>>>
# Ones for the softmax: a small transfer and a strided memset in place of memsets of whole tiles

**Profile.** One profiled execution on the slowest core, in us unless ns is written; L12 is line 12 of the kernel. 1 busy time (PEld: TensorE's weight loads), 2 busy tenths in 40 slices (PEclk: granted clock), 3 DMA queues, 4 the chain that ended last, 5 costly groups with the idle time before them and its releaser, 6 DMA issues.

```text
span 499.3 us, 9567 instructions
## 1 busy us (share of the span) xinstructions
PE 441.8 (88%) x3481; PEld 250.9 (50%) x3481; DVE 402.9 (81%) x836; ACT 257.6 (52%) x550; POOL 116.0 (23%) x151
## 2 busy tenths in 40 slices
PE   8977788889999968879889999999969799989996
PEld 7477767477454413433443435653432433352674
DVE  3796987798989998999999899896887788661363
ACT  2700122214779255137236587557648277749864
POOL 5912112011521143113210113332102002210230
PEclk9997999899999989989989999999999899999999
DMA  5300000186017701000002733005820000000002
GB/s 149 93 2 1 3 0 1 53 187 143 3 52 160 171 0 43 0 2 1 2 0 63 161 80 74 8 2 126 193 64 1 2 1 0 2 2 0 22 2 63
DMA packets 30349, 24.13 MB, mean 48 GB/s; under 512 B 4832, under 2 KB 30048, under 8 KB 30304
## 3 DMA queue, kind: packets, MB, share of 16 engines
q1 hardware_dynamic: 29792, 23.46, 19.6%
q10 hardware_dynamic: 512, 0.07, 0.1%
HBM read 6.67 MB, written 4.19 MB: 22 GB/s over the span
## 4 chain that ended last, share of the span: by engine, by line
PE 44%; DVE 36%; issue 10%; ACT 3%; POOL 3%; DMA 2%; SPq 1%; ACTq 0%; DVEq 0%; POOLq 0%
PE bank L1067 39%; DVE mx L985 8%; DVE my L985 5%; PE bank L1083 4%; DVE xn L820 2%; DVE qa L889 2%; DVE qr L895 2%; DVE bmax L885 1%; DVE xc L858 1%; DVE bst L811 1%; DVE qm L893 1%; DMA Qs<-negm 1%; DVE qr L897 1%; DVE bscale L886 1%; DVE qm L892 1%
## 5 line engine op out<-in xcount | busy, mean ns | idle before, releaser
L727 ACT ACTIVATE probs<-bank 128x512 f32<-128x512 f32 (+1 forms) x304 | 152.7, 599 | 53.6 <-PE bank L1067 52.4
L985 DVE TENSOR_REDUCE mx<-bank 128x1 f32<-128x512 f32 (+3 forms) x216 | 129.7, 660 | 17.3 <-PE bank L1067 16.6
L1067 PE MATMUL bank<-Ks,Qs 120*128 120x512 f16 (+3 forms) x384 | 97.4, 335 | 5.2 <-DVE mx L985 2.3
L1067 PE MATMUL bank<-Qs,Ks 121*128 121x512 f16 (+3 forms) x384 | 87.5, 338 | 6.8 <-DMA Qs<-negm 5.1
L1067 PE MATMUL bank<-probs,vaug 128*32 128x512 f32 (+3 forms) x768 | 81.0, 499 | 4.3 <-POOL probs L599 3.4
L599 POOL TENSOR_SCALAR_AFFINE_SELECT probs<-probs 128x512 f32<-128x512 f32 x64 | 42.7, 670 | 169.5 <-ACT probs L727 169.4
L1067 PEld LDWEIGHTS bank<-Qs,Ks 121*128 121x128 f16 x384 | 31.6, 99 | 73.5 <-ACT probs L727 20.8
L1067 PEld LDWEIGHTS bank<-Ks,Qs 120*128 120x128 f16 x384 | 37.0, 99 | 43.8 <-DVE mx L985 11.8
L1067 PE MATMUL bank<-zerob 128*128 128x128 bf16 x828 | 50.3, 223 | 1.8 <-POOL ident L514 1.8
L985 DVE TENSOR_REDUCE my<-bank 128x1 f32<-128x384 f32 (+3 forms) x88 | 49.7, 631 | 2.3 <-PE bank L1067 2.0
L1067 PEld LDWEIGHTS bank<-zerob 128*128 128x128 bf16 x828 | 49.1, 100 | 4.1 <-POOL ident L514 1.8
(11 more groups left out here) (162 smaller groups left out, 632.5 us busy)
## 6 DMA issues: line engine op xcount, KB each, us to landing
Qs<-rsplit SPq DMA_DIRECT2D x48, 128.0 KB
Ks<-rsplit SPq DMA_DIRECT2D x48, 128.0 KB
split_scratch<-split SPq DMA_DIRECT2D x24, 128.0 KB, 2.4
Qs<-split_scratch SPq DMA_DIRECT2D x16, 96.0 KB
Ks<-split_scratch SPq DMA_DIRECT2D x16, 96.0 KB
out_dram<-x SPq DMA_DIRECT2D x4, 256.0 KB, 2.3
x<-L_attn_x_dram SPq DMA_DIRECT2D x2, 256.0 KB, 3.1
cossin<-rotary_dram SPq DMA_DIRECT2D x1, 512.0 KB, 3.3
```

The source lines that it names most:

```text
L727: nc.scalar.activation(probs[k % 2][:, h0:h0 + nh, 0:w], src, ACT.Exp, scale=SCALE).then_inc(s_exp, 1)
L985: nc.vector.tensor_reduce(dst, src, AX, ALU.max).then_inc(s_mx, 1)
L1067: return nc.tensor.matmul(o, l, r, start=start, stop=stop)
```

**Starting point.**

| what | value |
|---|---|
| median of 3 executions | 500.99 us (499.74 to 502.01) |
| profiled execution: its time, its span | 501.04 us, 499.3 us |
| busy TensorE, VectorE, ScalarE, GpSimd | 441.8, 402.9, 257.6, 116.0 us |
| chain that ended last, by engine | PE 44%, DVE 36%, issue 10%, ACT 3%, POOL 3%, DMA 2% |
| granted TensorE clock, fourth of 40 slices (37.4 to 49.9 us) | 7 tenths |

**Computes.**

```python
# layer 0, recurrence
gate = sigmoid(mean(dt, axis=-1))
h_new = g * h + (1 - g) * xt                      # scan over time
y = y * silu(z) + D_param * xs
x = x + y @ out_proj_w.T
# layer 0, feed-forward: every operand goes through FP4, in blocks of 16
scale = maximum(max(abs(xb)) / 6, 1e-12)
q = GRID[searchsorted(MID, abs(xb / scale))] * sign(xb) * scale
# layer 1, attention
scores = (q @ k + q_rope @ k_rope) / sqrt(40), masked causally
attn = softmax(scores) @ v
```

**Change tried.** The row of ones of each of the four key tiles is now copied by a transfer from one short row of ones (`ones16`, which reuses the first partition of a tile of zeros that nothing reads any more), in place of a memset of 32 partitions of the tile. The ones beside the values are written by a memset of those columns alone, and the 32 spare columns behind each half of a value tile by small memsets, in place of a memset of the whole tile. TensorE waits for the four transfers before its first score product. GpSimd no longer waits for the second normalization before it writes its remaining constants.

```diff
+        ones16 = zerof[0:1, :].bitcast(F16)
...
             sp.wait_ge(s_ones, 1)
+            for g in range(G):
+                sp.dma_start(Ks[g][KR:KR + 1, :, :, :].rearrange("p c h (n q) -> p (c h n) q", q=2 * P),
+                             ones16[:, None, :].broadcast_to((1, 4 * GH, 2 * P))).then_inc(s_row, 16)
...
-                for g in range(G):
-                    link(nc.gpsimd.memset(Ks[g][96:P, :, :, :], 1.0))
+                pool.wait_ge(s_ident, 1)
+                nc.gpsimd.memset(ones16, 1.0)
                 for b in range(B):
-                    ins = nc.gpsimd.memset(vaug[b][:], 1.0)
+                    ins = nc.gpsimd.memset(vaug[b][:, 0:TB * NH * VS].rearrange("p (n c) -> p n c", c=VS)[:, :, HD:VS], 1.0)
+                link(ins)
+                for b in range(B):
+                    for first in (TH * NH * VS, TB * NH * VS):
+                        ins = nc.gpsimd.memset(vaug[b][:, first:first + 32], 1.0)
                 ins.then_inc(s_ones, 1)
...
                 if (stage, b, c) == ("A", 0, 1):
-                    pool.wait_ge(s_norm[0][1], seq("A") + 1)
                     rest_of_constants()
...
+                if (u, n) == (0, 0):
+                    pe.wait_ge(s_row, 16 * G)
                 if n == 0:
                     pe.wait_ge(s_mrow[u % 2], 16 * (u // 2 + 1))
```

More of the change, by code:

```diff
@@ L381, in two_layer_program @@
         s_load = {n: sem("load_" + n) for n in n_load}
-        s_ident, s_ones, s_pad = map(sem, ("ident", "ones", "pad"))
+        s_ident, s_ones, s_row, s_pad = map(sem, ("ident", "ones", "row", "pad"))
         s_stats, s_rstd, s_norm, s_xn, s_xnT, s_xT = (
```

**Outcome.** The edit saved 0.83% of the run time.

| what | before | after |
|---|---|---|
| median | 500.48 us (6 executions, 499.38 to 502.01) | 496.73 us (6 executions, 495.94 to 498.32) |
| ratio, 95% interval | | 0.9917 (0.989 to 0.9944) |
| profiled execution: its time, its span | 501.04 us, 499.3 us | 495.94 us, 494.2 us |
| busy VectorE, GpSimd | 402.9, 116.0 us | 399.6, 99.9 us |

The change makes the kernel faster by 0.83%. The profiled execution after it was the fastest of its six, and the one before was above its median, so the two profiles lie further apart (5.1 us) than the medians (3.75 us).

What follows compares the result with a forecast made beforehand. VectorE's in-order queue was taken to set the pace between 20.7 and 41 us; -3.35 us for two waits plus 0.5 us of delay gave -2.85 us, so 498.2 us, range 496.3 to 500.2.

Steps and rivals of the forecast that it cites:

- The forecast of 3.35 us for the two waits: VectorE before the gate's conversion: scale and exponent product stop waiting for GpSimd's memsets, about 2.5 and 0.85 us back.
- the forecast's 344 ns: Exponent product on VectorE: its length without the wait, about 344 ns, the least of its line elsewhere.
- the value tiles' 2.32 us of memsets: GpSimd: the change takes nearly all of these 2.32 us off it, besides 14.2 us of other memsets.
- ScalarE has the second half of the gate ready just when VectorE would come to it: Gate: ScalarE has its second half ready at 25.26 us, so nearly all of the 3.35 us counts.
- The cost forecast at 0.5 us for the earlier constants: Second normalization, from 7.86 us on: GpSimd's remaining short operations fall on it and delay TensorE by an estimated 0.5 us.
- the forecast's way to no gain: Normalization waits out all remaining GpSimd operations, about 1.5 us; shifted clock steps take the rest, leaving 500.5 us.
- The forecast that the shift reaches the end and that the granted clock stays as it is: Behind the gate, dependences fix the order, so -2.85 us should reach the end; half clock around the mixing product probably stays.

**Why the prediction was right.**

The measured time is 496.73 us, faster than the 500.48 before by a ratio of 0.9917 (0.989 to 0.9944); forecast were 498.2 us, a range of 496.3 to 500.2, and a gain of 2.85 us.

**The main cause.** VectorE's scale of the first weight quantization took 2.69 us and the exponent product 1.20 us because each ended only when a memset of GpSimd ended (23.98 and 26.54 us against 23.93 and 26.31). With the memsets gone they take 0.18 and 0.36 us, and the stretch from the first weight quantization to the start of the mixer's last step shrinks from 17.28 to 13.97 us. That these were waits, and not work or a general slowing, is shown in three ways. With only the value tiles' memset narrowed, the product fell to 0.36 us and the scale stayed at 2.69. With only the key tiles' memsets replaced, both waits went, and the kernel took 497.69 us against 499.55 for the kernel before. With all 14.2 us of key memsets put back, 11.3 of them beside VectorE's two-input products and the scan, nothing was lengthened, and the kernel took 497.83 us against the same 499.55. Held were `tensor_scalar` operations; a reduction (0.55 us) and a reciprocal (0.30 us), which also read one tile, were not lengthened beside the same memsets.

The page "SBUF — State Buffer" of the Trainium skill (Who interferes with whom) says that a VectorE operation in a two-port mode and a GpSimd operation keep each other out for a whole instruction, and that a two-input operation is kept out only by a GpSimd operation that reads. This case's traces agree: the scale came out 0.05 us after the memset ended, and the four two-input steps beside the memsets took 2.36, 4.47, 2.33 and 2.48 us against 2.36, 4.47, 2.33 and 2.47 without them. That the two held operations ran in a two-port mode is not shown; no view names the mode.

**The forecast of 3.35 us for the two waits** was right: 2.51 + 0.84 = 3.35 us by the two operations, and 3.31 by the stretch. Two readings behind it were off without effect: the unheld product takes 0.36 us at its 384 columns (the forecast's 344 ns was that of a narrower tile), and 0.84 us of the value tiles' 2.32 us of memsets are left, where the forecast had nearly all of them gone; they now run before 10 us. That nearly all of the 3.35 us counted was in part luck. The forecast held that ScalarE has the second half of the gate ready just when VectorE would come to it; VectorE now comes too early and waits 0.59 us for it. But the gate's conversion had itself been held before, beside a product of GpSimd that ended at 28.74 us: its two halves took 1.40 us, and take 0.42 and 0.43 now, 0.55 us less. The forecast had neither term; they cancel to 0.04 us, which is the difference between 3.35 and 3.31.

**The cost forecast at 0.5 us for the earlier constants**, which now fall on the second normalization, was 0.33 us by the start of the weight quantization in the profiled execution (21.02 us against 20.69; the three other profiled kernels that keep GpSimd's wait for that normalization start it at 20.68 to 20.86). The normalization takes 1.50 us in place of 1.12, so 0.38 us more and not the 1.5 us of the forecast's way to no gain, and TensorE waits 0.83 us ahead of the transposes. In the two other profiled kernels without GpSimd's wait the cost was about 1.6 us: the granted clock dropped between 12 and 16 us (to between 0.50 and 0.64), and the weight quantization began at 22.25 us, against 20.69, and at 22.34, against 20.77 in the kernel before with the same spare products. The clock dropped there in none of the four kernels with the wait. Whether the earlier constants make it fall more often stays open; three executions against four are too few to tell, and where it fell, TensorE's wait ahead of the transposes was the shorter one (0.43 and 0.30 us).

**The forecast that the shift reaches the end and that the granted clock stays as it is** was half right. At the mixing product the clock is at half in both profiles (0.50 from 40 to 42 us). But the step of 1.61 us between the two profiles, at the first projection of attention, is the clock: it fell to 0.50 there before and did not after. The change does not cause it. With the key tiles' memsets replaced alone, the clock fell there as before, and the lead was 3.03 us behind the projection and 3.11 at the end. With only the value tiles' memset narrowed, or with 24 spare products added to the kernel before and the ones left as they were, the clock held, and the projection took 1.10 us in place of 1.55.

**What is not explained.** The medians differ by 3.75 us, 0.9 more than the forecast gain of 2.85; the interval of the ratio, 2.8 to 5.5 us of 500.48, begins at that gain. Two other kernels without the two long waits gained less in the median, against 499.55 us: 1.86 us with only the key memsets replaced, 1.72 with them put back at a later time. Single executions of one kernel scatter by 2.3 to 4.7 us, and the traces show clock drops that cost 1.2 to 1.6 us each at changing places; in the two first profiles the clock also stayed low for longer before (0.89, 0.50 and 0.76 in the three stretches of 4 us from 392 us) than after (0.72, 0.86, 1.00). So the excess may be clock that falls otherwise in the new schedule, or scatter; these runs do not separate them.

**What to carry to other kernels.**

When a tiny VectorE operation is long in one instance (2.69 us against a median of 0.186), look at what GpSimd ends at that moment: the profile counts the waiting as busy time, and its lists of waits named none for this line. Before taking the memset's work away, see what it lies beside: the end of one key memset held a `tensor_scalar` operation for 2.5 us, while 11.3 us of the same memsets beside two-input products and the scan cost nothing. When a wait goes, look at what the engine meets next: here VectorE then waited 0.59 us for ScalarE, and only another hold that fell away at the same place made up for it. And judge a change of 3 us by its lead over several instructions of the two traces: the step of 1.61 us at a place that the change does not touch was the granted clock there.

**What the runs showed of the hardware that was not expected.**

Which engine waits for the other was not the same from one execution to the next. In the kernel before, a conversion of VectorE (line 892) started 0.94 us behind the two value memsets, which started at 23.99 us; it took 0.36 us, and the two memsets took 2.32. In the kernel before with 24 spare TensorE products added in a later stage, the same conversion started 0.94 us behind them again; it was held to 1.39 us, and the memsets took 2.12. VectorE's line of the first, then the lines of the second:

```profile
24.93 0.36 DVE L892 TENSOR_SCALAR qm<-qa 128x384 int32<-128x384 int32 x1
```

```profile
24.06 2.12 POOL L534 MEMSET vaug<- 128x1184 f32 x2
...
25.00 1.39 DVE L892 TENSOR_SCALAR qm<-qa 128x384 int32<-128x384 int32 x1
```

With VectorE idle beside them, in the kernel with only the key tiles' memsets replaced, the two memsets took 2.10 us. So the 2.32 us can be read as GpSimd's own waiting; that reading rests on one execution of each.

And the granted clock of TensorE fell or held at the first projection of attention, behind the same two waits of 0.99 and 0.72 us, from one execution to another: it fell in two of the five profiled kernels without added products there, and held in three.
<<<
Looking at the entries above, say how many lines hold the word "order". Offer no other text.

Result for this exercise
2